◆ **WORK ITEM**: Search the records for the string "data" and return each line that has it.
RECORDS FOR PROCESSING Block Start
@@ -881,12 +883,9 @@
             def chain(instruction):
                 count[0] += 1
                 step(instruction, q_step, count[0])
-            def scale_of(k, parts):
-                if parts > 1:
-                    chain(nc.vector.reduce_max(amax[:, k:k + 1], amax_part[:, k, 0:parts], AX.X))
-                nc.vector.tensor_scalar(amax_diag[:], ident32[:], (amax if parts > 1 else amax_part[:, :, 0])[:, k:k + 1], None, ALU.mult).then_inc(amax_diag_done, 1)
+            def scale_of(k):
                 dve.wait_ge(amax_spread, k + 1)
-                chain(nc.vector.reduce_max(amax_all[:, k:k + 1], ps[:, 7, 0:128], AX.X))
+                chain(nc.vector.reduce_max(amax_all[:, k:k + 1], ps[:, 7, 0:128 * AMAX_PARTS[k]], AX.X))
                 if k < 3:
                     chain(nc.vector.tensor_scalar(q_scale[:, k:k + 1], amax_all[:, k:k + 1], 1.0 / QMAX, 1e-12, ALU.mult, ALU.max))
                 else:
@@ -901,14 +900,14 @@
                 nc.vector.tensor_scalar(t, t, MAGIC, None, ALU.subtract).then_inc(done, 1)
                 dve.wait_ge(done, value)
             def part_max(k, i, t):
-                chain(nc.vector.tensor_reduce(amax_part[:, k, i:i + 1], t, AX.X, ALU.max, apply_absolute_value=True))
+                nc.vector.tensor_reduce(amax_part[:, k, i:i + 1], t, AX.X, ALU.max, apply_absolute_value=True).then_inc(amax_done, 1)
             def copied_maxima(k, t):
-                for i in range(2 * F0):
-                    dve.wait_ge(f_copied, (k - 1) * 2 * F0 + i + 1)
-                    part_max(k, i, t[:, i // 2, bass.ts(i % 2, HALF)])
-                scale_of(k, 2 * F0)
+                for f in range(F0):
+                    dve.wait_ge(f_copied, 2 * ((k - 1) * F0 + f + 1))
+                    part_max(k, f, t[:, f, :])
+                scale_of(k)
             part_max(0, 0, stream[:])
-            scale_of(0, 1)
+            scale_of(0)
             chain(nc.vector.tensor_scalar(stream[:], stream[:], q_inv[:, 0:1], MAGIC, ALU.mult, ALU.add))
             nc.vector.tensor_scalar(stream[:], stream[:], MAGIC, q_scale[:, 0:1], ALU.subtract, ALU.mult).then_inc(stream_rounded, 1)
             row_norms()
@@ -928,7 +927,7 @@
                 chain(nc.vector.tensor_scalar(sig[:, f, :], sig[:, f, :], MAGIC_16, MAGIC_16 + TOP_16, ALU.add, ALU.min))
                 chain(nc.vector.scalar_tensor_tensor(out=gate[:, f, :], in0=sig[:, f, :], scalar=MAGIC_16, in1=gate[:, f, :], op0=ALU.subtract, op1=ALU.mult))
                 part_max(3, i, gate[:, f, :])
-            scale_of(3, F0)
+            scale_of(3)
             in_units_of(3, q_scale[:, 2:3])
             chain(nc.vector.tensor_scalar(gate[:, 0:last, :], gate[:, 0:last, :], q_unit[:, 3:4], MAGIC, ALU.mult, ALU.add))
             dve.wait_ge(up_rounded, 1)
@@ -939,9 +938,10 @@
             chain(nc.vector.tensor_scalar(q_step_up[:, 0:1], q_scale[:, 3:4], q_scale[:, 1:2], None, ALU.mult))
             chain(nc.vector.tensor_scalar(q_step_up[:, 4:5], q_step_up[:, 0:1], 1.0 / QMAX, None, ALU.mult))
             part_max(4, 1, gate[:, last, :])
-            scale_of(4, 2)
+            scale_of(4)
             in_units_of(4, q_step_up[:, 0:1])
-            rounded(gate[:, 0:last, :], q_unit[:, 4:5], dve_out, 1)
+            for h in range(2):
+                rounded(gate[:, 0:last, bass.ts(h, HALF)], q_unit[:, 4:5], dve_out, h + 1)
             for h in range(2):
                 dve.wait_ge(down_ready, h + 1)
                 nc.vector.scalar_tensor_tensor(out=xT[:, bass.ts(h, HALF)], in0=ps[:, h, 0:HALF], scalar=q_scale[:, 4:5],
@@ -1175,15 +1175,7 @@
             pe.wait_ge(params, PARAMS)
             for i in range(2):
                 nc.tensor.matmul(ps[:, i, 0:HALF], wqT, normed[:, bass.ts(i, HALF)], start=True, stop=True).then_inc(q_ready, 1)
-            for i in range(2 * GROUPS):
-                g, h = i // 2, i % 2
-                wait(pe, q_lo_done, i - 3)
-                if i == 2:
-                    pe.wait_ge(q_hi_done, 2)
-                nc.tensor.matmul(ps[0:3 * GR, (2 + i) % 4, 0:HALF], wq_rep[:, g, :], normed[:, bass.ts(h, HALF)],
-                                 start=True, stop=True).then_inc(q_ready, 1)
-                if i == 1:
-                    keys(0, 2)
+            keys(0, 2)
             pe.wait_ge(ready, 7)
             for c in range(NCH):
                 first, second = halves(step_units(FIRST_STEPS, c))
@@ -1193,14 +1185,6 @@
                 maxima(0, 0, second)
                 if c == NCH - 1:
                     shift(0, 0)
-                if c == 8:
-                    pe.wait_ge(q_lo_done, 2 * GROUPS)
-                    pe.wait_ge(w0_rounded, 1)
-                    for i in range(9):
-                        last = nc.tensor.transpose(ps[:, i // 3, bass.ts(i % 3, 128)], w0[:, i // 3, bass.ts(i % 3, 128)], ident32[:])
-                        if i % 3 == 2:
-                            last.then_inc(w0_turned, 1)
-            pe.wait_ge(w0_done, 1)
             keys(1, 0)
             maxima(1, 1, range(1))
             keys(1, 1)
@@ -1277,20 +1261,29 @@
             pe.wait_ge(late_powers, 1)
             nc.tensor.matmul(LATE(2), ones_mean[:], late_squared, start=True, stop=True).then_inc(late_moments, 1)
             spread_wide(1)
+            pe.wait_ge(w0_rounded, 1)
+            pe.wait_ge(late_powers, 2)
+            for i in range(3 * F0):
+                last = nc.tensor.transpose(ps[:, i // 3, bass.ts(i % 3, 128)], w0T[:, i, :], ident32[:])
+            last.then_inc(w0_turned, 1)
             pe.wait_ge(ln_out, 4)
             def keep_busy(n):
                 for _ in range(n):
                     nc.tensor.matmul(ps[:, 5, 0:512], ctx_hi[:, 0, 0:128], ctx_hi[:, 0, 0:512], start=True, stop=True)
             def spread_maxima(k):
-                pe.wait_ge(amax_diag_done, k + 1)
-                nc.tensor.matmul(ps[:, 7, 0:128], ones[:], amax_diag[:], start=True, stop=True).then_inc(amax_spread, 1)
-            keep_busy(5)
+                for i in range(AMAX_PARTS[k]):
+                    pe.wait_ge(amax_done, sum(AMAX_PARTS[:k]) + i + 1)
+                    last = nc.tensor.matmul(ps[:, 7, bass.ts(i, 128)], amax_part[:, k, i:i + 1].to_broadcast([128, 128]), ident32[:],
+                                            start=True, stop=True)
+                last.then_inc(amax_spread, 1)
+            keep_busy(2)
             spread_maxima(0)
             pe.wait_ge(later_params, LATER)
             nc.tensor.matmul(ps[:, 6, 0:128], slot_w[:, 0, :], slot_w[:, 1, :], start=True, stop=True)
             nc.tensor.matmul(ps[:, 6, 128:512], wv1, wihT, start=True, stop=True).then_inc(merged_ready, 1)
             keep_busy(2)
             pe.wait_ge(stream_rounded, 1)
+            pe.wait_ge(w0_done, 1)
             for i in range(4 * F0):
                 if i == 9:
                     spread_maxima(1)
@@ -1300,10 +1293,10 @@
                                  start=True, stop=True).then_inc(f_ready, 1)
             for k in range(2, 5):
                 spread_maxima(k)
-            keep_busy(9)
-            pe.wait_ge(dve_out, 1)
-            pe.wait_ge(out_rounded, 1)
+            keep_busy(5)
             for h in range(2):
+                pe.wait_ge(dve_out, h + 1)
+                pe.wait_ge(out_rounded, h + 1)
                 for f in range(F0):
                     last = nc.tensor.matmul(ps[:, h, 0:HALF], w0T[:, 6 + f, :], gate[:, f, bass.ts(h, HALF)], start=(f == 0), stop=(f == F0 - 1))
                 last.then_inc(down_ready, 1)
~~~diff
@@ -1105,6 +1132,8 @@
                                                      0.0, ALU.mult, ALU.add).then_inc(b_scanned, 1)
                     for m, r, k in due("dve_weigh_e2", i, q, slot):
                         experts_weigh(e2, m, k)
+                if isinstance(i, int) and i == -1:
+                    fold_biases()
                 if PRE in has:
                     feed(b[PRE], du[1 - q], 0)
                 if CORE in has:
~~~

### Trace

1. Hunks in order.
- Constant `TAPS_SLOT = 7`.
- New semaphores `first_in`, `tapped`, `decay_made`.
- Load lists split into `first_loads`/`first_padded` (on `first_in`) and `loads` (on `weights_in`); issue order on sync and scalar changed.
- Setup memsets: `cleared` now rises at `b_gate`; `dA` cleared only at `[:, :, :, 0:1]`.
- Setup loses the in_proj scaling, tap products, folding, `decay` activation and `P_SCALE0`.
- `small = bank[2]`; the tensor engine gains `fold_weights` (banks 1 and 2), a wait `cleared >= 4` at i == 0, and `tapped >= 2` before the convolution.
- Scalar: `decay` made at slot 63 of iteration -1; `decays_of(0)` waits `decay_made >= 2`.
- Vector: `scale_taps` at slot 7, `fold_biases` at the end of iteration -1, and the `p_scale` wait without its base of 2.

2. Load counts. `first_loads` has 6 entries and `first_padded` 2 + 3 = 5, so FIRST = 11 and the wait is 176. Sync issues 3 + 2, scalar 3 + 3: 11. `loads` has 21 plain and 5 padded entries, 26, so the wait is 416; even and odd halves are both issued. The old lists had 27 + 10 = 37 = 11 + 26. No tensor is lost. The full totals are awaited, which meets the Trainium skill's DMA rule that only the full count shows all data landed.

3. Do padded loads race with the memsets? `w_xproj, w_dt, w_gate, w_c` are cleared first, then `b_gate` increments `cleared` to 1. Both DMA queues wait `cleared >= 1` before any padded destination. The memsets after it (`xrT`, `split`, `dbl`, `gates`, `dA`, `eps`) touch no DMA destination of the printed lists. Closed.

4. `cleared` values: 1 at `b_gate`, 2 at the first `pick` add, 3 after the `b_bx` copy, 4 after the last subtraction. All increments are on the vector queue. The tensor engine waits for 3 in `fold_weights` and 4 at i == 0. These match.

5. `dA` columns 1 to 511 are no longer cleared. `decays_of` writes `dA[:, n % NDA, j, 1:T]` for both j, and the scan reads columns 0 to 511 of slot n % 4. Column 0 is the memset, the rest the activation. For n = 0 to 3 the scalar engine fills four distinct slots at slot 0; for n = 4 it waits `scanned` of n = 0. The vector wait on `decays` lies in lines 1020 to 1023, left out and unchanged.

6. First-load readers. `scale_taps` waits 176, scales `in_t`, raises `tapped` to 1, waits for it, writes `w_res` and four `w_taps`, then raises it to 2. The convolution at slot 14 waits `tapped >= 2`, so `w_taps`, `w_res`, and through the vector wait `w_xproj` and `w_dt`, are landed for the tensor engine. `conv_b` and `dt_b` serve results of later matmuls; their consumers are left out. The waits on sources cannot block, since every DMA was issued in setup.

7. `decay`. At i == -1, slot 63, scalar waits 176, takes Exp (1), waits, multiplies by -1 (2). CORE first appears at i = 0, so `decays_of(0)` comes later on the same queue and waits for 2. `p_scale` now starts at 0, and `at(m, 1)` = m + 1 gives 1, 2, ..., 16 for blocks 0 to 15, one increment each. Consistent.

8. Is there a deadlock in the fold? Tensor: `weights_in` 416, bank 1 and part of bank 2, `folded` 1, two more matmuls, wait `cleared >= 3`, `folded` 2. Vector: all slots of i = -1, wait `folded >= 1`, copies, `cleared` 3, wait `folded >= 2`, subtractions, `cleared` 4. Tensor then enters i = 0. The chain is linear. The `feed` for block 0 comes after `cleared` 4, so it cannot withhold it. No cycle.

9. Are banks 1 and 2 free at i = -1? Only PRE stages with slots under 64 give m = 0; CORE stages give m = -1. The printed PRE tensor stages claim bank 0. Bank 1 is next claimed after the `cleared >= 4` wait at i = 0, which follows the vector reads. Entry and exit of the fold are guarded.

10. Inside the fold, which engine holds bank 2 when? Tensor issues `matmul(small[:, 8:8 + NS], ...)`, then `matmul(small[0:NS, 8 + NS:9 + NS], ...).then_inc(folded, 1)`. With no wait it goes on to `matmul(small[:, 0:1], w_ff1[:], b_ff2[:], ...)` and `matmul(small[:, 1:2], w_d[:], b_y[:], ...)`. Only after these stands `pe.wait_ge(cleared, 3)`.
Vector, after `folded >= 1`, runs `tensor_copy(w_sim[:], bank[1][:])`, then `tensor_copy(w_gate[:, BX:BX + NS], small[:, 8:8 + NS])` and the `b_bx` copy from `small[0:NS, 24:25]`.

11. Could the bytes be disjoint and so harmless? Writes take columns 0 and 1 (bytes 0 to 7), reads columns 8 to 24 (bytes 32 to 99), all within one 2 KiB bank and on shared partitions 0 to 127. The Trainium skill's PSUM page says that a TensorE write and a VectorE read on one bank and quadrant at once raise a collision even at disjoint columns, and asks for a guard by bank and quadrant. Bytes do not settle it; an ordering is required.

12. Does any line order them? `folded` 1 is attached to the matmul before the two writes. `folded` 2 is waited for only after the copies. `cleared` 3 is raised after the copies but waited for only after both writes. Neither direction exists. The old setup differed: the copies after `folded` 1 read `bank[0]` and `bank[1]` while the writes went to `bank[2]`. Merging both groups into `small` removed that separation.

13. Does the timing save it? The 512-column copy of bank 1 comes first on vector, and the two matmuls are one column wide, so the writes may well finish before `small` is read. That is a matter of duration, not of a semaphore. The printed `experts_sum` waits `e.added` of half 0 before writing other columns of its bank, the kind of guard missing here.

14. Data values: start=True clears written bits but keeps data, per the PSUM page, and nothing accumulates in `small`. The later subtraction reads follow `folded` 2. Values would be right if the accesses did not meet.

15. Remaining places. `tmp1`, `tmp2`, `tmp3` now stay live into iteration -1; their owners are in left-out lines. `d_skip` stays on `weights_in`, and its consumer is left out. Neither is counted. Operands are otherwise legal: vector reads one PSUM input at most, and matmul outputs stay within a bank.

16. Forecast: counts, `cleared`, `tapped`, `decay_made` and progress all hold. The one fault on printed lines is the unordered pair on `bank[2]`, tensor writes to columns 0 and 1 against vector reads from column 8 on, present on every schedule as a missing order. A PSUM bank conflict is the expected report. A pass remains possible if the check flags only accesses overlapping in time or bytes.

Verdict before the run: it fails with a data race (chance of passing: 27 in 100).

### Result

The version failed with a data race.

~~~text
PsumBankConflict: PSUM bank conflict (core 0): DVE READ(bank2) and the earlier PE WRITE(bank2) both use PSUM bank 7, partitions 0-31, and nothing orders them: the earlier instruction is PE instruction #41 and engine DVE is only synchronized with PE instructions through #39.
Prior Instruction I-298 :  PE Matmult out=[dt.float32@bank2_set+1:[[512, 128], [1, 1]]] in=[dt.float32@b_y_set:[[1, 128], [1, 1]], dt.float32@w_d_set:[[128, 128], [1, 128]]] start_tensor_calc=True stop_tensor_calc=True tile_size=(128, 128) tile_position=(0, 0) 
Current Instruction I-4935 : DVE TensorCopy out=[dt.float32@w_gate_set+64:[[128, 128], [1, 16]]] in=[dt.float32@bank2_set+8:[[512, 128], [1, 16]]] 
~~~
RECORDS FOR PROCESSING Block End
◆ **THE COMPLETED TASK**:
2. Load counts. `first_loads` has 6 entries and `first_padded` 2 + 3 = 5, so FIRST = 11 and the wait is 176. Sync issues 3 + 2, scalar 3 + 3: 11. `loads` has 21 plain and 5 padded entries, 26, so the wait is 416; even and odd halves are both issued. The old lists had 27 + 10 = 37 = 11 + 26. No tensor is lost. The full totals are awaited, which meets the Trainium skill's DMA rule that only the full count shows all data landed.
14. Data values: start=True clears written bits but keeps data, per the PSUM page, and nothing accumulates in `small`. The later subtraction reads follow `folded` 2. Values would be right if the accesses did not meet.
Verdict before the run: it fails with a data race (chance of passing: 27 in 100).
The version failed with a data race.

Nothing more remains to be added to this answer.